• [EXERCISE MATERIAL]:
┌──
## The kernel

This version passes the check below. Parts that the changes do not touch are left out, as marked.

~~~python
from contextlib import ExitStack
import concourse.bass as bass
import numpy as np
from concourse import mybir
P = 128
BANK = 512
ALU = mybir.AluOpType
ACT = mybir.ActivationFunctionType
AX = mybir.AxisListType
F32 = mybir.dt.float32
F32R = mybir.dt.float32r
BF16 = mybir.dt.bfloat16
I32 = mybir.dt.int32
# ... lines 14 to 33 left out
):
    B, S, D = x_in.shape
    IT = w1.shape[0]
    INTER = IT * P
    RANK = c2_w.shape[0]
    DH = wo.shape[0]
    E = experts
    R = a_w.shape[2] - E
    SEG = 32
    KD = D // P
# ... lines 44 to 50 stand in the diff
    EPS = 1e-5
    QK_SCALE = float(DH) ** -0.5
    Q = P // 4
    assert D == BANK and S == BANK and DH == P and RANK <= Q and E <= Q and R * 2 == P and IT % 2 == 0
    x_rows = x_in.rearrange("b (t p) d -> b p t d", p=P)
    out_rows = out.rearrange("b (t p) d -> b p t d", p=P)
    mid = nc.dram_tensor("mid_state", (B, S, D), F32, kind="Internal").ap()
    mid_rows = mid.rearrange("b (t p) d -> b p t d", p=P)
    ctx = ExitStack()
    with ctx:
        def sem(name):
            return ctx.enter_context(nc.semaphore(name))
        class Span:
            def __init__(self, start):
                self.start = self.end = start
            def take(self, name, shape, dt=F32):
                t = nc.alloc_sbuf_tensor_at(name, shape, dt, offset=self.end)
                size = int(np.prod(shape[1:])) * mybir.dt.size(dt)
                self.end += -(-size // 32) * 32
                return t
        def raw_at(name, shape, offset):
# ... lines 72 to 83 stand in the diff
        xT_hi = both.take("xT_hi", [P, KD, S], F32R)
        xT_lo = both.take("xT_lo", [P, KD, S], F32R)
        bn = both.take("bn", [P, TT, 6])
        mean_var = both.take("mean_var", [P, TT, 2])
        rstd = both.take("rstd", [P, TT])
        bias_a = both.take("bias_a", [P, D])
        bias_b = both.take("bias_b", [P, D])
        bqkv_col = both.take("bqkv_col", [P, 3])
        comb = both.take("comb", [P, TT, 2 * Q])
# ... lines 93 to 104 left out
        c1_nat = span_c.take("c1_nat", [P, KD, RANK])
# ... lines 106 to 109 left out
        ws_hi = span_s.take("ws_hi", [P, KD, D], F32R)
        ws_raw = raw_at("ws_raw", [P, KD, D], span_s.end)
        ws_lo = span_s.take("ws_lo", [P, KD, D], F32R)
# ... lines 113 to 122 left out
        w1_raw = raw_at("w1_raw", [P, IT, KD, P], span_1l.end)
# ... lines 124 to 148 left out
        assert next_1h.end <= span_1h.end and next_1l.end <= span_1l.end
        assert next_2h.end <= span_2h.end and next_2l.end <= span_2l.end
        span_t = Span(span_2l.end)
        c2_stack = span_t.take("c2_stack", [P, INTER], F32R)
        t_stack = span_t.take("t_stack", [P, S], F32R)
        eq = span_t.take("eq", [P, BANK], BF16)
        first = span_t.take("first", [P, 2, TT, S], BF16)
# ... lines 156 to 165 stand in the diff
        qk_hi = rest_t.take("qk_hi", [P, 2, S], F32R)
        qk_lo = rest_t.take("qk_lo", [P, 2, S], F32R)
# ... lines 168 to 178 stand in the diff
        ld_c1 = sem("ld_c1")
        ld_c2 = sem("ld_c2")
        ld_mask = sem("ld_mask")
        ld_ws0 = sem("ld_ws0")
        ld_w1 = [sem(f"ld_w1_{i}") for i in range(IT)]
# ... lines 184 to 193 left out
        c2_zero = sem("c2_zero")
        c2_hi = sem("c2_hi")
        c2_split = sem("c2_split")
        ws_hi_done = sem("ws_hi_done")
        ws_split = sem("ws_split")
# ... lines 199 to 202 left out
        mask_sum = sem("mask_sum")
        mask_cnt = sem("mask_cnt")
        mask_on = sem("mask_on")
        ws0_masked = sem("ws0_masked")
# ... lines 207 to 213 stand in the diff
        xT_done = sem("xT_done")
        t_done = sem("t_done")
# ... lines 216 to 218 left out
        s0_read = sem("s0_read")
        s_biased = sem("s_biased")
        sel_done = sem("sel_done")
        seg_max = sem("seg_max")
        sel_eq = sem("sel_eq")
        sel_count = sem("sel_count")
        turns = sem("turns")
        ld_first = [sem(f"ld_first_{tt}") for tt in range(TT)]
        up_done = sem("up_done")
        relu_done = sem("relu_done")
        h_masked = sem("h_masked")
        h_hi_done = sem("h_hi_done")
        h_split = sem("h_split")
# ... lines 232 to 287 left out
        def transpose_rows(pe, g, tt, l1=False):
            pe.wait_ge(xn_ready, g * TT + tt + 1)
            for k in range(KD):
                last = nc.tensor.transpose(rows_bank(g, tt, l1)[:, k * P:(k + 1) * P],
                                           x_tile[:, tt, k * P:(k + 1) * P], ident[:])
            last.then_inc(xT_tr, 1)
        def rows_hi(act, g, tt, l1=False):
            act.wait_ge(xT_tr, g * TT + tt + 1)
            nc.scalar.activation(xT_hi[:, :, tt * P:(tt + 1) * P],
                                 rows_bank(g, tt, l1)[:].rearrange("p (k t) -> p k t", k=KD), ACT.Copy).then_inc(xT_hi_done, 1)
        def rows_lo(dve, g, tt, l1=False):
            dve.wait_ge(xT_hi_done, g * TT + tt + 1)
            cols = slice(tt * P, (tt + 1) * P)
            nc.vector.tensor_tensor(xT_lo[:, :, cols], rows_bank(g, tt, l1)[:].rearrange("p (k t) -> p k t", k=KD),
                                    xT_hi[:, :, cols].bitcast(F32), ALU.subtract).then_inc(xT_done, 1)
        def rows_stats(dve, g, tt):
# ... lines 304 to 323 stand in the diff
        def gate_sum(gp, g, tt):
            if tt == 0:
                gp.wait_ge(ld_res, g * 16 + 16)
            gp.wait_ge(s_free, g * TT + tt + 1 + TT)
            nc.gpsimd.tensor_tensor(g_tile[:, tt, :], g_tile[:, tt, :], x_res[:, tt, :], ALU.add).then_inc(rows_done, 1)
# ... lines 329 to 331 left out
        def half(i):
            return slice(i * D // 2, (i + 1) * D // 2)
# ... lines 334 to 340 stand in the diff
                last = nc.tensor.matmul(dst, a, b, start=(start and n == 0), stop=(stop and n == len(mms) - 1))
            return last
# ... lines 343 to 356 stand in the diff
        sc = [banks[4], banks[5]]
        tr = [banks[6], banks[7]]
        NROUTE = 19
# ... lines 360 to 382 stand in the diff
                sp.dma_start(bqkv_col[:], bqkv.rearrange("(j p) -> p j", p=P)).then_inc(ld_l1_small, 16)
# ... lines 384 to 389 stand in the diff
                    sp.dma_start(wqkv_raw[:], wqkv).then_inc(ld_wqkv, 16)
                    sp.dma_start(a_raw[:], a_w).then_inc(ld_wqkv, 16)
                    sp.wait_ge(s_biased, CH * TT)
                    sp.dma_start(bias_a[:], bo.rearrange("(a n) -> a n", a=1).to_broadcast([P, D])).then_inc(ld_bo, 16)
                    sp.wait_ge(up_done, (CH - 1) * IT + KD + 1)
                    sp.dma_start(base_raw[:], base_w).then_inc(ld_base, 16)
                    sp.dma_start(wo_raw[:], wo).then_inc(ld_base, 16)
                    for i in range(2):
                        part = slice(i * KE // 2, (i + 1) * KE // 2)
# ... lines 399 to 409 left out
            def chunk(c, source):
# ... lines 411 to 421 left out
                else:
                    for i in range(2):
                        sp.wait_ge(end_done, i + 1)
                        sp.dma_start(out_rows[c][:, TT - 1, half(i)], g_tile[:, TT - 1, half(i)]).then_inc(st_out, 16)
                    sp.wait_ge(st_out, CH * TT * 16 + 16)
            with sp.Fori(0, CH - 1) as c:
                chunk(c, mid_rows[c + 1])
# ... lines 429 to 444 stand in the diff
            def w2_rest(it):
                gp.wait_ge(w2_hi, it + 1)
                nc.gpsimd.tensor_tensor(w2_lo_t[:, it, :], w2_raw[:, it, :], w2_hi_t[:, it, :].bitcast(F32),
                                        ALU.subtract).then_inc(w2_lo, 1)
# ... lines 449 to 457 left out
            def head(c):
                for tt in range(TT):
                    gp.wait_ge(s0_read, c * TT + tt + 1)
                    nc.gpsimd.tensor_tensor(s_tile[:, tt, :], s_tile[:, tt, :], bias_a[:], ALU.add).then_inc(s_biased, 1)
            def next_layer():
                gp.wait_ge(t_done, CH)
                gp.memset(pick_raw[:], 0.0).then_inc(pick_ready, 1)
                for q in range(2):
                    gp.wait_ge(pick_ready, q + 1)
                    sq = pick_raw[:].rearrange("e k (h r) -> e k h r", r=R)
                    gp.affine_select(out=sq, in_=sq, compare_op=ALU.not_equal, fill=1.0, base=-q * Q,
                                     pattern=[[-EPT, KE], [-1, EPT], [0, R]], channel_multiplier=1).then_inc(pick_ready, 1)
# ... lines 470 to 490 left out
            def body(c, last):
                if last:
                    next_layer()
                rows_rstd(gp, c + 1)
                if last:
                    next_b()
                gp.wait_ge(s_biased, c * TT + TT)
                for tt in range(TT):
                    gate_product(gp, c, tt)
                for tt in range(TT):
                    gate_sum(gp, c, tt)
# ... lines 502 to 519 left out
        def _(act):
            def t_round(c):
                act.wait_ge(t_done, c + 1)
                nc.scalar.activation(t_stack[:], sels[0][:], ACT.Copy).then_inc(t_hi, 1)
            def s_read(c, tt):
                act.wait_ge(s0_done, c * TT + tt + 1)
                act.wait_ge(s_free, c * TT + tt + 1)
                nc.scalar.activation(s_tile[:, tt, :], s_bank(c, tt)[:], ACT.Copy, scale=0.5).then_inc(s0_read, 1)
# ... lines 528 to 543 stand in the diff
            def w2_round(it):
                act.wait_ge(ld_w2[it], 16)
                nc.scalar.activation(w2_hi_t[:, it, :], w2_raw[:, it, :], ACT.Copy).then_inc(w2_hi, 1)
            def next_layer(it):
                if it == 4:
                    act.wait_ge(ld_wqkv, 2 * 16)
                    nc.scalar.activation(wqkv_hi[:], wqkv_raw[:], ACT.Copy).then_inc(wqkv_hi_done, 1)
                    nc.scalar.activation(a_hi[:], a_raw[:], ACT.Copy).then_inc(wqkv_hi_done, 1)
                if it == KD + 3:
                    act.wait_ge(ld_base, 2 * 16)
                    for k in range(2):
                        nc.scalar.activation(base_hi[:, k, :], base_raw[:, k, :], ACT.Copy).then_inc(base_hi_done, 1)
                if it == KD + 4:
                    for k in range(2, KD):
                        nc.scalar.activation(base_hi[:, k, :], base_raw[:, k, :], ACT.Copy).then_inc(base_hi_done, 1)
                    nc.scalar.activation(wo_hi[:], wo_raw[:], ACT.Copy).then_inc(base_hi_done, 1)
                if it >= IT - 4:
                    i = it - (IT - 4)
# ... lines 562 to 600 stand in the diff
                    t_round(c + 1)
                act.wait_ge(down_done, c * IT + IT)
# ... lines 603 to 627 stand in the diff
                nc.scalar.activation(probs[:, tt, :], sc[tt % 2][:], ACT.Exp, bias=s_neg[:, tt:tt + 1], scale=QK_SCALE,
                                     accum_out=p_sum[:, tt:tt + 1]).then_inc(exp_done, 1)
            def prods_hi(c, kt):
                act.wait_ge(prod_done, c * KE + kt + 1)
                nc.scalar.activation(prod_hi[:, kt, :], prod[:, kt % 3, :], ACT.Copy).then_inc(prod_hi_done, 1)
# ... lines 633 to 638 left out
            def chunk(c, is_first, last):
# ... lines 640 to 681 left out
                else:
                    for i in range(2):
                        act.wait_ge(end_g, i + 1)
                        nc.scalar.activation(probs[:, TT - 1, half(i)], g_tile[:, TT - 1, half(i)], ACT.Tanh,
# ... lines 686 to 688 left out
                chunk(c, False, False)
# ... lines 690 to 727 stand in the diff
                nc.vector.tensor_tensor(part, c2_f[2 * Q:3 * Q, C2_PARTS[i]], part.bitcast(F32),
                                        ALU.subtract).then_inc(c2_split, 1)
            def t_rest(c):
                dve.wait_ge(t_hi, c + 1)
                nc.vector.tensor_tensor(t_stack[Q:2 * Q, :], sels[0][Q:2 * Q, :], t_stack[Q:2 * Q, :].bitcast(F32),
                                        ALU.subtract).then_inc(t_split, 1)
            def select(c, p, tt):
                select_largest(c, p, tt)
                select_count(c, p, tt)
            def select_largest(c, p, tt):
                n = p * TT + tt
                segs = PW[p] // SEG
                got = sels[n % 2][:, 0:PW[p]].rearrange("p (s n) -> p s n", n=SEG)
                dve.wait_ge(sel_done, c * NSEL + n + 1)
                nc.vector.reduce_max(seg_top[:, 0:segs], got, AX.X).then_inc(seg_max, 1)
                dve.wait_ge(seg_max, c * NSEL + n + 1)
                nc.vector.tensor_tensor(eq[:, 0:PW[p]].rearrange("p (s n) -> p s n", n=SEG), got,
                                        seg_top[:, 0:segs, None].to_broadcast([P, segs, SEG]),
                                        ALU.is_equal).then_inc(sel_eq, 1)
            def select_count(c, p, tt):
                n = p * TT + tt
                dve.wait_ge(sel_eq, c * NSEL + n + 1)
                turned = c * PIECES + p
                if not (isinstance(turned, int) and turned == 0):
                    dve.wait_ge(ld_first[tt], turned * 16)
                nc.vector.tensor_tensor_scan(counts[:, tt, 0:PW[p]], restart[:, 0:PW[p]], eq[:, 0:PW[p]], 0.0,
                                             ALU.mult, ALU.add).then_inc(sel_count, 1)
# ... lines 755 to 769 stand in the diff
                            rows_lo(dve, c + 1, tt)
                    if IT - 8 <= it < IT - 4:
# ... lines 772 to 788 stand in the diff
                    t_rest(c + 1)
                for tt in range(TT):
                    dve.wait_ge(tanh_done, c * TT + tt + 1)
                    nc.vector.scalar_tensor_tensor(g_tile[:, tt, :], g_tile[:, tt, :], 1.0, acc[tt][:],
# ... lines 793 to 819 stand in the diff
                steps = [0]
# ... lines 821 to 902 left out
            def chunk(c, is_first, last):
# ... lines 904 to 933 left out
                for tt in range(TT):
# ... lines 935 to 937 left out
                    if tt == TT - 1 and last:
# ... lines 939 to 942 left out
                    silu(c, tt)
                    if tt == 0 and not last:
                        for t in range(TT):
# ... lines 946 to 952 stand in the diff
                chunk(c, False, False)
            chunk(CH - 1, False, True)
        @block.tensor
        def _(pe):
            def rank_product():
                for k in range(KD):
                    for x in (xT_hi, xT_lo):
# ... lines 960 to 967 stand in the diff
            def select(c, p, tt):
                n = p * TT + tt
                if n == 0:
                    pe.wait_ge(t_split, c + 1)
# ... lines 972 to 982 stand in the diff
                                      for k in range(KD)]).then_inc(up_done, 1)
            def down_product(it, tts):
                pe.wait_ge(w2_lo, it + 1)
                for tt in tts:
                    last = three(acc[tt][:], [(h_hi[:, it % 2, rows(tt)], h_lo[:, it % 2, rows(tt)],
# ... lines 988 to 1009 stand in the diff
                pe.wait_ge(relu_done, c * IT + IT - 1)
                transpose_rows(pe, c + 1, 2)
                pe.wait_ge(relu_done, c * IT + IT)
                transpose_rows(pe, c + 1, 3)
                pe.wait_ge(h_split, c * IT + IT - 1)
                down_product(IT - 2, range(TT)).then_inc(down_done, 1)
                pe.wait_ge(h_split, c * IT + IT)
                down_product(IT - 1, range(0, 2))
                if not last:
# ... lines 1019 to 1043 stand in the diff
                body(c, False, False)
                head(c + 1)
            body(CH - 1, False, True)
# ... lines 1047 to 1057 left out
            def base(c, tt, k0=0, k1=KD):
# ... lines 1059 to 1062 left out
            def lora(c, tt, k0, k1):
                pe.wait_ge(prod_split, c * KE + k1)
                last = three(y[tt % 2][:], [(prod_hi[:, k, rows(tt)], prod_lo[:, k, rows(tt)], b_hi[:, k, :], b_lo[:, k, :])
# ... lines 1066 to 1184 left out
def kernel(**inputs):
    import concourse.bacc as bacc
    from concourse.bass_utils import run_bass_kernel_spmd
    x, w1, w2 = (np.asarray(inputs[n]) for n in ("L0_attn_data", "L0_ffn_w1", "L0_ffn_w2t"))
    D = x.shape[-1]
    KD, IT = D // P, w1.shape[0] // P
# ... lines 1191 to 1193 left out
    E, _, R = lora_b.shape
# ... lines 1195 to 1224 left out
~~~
└──
• [WHAT YOU SHOULD DO]:
Working from the material above, restate word for word the lines between the line with "# ... lines 429 to 444 stand in the diff" and the line with "k (h r) -> e k", both included, and only those.

• [SOLUTION FOR THIS PROBLEM]:
# ... lines 429 to 444 stand in the diff
            def w2_rest(it):
                gp.wait_ge(w2_hi, it + 1)
                nc.gpsimd.tensor_tensor(w2_lo_t[:, it, :], w2_raw[:, it, :], w2_hi_t[:, it, :].bitcast(F32),
                                        ALU.subtract).then_inc(w2_lo, 1)
# ... lines 449 to 457 left out
            def head(c):
                for tt in range(TT):
                    gp.wait_ge(s0_read, c * TT + tt + 1)
                    nc.gpsimd.tensor_tensor(s_tile[:, tt, :], s_tile[:, tt, :], bias_a[:], ALU.add).then_inc(s_biased, 1)
            def next_layer():
                gp.wait_ge(t_done, CH)
                gp.memset(pick_raw[:], 0.0).then_inc(pick_ready, 1)
                for q in range(2):
                    gp.wait_ge(pick_ready, q + 1)
                    sq = pick_raw[:].rearrange("e k (h r) -> e k h r", r=R)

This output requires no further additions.